Newspapers used to include a "letters" page. I am sure the editors received more contributions than they could possibly publish. The editors were also able to curate the content to suit their supposed readership. Shifting the Overton window is akin to adapting editorial policy to changing mores. Receiving comment was (and still is) a useful marketing tool for the publisher. The information age has changed all of that. We now have access to a vast public square in which each one of us has the ability to rant, vent and contribute. John Naisbitt said it all in his "Megatrends". (1982).

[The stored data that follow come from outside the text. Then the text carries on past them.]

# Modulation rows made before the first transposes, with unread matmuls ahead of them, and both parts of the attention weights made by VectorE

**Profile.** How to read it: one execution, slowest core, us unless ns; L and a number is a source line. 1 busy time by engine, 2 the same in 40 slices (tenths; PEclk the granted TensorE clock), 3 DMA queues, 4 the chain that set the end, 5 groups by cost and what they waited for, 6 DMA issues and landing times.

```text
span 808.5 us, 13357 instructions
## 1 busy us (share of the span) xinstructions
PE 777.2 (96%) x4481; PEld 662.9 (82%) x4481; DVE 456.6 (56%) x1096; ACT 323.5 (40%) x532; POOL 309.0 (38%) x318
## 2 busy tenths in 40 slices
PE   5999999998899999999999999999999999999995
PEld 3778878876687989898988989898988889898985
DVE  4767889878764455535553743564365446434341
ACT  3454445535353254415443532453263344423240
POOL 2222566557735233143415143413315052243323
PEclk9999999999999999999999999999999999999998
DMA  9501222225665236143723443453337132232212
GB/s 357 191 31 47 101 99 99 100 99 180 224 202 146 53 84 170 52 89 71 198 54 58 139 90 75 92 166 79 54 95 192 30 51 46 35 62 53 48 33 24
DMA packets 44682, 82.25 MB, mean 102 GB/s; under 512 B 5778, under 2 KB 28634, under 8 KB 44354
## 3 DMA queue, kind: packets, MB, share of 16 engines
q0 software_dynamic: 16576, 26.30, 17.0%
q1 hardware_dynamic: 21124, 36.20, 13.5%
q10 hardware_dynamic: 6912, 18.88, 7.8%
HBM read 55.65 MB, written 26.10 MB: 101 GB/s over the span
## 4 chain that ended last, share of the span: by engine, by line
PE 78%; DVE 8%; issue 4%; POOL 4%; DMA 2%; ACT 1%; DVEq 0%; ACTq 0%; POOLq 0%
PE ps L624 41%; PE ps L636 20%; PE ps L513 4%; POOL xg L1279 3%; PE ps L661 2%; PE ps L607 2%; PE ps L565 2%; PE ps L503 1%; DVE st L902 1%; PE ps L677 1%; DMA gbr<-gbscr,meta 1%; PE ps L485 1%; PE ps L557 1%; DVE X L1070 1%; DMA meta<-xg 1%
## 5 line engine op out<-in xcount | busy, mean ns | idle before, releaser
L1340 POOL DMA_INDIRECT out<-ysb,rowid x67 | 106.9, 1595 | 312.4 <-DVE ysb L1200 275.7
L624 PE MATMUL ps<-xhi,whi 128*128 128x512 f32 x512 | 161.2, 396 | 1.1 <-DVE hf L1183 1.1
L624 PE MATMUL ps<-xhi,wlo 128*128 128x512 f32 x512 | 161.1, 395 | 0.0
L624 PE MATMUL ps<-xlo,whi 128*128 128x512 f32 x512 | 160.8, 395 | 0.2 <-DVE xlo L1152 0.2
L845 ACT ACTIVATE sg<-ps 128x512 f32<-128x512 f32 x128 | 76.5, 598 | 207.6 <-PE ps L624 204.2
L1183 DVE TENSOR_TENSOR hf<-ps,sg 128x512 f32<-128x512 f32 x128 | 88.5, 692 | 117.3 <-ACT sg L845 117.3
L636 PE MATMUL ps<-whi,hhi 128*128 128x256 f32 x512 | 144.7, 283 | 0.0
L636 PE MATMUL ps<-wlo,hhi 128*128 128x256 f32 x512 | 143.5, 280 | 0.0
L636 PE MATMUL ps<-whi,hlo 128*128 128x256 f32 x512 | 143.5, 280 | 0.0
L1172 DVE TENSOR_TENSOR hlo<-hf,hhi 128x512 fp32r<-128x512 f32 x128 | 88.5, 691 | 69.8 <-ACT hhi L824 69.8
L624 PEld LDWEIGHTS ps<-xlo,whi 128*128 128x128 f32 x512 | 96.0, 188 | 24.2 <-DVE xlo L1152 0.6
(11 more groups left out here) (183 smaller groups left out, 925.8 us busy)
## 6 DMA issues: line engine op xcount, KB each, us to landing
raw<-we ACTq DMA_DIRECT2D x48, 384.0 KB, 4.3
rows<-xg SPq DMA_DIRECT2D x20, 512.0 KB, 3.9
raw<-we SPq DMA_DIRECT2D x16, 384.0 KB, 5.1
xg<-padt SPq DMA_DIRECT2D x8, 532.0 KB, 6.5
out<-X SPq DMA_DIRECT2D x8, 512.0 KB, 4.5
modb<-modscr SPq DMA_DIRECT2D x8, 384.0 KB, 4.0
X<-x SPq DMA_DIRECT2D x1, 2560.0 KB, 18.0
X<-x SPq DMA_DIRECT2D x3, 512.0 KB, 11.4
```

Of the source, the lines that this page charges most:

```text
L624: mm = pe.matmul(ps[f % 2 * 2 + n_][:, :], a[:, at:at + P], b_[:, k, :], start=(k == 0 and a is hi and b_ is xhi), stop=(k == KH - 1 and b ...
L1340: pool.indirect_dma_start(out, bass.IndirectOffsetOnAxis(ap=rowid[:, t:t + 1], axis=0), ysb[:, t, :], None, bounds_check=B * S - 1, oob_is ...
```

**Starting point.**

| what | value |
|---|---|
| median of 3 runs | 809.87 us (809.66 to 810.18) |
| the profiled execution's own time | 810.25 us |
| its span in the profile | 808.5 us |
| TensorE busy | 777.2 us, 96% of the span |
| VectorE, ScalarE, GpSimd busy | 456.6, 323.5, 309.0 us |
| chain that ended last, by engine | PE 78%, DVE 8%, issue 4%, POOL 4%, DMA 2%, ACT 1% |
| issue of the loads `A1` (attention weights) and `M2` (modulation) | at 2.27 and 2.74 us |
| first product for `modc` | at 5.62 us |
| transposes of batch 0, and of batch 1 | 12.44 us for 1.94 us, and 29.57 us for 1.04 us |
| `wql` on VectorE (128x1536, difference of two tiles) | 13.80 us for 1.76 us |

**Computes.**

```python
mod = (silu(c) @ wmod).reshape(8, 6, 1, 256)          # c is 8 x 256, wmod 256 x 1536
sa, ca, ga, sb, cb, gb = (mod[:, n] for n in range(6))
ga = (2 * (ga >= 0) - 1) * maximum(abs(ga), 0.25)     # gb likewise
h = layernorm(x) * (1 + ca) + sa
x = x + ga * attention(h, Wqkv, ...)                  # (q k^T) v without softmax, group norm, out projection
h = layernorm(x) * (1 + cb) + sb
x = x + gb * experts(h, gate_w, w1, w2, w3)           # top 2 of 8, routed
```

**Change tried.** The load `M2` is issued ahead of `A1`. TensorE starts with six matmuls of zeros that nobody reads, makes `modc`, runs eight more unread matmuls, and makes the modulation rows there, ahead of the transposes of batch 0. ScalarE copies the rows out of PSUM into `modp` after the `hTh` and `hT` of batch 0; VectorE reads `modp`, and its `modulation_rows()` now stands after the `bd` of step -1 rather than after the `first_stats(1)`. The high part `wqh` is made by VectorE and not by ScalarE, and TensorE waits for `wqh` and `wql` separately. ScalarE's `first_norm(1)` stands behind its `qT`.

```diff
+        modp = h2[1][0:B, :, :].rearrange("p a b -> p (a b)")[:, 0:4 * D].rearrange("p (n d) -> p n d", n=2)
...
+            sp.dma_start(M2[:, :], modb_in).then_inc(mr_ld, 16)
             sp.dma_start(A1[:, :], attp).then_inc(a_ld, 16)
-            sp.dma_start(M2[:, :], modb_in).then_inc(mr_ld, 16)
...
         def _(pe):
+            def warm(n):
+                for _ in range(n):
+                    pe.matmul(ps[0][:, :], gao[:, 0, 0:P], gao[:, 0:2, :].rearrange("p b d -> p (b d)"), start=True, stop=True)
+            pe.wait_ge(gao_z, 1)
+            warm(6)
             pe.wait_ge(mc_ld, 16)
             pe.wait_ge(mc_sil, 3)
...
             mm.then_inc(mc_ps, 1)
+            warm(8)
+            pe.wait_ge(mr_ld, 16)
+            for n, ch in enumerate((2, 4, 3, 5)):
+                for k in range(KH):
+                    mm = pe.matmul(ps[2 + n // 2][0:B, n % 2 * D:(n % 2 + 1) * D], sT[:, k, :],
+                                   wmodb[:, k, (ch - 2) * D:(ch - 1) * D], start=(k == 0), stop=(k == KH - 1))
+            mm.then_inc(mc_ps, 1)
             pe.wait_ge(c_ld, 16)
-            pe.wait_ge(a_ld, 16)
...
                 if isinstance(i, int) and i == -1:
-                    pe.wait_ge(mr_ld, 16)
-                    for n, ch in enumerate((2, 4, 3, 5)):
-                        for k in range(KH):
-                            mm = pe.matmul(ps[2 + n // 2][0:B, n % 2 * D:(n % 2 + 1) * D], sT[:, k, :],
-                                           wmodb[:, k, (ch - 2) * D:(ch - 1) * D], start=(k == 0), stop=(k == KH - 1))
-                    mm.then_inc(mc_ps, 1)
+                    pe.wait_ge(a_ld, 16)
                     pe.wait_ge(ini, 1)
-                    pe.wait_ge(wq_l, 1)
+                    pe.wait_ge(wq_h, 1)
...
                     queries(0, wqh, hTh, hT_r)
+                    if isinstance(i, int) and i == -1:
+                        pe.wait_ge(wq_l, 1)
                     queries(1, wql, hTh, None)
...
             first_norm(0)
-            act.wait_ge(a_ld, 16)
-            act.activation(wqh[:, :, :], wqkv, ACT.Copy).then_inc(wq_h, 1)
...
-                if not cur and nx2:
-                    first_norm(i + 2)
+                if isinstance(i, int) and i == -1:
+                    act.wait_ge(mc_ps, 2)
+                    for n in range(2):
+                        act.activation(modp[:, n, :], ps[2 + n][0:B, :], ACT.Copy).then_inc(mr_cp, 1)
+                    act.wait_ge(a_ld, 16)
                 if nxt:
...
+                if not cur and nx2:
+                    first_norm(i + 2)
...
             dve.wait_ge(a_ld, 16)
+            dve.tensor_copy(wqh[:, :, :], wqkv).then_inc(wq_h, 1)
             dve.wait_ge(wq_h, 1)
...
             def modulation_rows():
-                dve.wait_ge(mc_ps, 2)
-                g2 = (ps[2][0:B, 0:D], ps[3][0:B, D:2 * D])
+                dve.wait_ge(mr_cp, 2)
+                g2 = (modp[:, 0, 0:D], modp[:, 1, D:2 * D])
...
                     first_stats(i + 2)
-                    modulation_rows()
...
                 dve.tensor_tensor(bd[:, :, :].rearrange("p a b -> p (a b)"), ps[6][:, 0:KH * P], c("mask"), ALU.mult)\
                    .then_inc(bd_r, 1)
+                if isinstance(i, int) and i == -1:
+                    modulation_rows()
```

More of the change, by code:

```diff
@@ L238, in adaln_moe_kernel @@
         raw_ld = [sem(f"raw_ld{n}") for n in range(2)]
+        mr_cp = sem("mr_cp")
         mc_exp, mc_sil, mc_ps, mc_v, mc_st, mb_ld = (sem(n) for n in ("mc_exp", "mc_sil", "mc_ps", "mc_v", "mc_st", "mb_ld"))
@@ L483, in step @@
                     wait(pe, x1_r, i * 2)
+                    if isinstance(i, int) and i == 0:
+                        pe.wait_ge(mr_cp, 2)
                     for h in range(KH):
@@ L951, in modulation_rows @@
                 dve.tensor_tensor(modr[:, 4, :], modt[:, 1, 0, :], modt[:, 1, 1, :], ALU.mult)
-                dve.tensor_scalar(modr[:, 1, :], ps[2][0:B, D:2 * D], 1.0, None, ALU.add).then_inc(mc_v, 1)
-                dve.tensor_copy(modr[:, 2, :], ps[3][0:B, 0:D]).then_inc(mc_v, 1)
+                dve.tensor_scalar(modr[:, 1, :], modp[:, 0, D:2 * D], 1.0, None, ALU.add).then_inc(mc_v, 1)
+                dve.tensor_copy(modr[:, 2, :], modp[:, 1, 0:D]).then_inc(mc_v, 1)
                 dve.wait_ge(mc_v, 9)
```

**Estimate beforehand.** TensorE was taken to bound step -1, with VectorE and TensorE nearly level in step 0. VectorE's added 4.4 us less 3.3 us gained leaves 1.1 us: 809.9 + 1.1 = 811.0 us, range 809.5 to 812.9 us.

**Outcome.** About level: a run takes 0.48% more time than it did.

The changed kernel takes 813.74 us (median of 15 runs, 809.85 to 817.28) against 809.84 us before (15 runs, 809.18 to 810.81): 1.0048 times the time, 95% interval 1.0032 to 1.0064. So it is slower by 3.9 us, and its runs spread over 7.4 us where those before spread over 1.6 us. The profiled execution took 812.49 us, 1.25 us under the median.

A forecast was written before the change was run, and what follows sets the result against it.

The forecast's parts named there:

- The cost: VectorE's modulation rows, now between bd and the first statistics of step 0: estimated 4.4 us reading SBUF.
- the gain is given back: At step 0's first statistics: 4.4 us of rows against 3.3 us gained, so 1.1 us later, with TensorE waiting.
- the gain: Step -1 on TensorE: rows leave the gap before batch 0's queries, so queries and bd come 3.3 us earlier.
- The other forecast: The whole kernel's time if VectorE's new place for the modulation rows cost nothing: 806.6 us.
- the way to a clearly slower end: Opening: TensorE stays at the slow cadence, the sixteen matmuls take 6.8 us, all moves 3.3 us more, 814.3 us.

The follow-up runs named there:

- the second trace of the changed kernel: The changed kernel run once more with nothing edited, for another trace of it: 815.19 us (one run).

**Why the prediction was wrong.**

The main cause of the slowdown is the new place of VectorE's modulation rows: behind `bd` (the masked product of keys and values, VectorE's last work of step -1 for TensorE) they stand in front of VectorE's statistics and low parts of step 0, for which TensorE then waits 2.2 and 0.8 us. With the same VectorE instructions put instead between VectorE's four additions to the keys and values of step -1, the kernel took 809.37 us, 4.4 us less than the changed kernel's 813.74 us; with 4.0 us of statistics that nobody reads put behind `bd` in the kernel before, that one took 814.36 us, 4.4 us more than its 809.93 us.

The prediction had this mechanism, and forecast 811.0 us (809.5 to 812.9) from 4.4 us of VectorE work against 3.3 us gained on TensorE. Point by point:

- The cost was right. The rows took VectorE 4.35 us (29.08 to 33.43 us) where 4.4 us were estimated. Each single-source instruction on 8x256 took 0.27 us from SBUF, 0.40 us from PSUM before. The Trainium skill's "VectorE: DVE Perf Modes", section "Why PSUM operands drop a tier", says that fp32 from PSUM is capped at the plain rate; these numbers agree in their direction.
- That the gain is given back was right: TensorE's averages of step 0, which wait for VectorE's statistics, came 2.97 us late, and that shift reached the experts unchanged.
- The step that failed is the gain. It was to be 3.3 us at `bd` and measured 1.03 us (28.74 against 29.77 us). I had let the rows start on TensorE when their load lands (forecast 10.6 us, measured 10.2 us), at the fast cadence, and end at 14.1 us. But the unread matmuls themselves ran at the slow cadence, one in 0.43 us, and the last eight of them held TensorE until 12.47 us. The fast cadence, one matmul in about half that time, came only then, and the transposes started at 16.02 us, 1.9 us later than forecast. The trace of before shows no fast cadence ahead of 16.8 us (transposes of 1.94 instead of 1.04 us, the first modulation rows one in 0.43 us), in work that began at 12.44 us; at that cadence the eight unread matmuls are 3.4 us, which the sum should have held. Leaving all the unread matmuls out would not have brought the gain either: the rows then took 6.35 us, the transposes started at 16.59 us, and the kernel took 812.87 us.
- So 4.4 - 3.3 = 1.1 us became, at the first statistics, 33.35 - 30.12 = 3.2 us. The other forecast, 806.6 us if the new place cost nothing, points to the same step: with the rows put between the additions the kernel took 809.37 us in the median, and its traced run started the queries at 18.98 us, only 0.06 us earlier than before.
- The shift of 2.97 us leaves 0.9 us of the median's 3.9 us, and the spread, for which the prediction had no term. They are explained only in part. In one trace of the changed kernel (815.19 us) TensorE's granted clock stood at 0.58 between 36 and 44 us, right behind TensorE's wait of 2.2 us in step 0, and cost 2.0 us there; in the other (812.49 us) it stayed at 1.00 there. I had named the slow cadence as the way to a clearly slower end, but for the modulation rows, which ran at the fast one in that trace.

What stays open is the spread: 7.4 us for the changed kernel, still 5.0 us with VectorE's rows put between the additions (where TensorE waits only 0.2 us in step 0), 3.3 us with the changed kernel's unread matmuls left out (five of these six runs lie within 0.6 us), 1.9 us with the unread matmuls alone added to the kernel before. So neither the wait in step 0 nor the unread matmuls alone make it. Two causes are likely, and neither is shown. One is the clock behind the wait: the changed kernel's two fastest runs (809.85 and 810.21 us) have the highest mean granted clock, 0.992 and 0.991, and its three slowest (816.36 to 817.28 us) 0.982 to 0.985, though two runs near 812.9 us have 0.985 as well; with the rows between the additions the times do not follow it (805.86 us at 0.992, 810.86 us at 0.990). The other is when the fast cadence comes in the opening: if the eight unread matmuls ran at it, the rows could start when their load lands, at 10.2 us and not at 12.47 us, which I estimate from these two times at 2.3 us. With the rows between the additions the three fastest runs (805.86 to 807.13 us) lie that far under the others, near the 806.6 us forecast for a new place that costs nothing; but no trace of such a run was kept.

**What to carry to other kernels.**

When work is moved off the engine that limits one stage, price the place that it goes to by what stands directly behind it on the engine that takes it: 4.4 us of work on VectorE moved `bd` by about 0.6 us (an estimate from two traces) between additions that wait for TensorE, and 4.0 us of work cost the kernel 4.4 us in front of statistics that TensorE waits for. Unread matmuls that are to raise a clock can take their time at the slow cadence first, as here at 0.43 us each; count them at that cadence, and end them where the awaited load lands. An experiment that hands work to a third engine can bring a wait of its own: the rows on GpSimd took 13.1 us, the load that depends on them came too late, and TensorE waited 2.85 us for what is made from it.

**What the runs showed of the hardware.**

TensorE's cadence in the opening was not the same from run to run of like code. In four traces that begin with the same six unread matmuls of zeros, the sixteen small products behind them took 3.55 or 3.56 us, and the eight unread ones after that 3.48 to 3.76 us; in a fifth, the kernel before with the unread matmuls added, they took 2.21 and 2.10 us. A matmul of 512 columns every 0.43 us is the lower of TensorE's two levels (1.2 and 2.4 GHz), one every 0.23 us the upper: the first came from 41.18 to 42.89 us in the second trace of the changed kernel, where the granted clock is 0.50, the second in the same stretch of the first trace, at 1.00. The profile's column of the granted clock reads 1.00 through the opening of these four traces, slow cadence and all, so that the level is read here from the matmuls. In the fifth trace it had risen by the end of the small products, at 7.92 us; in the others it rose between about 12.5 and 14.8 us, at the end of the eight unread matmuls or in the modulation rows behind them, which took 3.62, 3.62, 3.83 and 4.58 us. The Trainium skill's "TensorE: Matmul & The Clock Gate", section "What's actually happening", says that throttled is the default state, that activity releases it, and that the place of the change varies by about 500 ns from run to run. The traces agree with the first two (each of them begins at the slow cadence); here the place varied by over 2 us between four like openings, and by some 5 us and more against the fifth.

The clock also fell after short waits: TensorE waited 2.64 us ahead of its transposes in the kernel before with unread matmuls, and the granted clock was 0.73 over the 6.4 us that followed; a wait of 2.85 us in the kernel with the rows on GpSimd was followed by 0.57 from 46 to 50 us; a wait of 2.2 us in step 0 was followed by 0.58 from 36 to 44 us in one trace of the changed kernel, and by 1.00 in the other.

Mpiyakhe Dhlamini's avatar

Sharing your ideas in the hope that they will attract people or effect some change is a fool's errand. Share without hope. Someone like you has a contributed much to SA libertarian thought, but this country may never use any of your ideas until it collapses in on itself and all of us are eventually forgotten, that South Africa even had one libertarian may become forgotten in time. This is fine, we will still try to disseminate our ideas not in hope, but as a way to avoid the nagging of our conscience.

I feel guilty when I don't say what I think I know to be true, especially in a country like this with so much human-caused misery. I feel I have to shout into the probable void because I can say I put it out there for people to find and reason it out for themselves. And if all of us keep doing that, who knows, one day people may get attracted to these ideas, maybe by accident, and it will resonate with them.

This cannot happen if we pay too much attention to the probably meaningless, definitely thankless task of sharing these ideas. We owe it to that 0.000001% chance to share them as widely as we can.

I would list examples of this but I know you know them all already.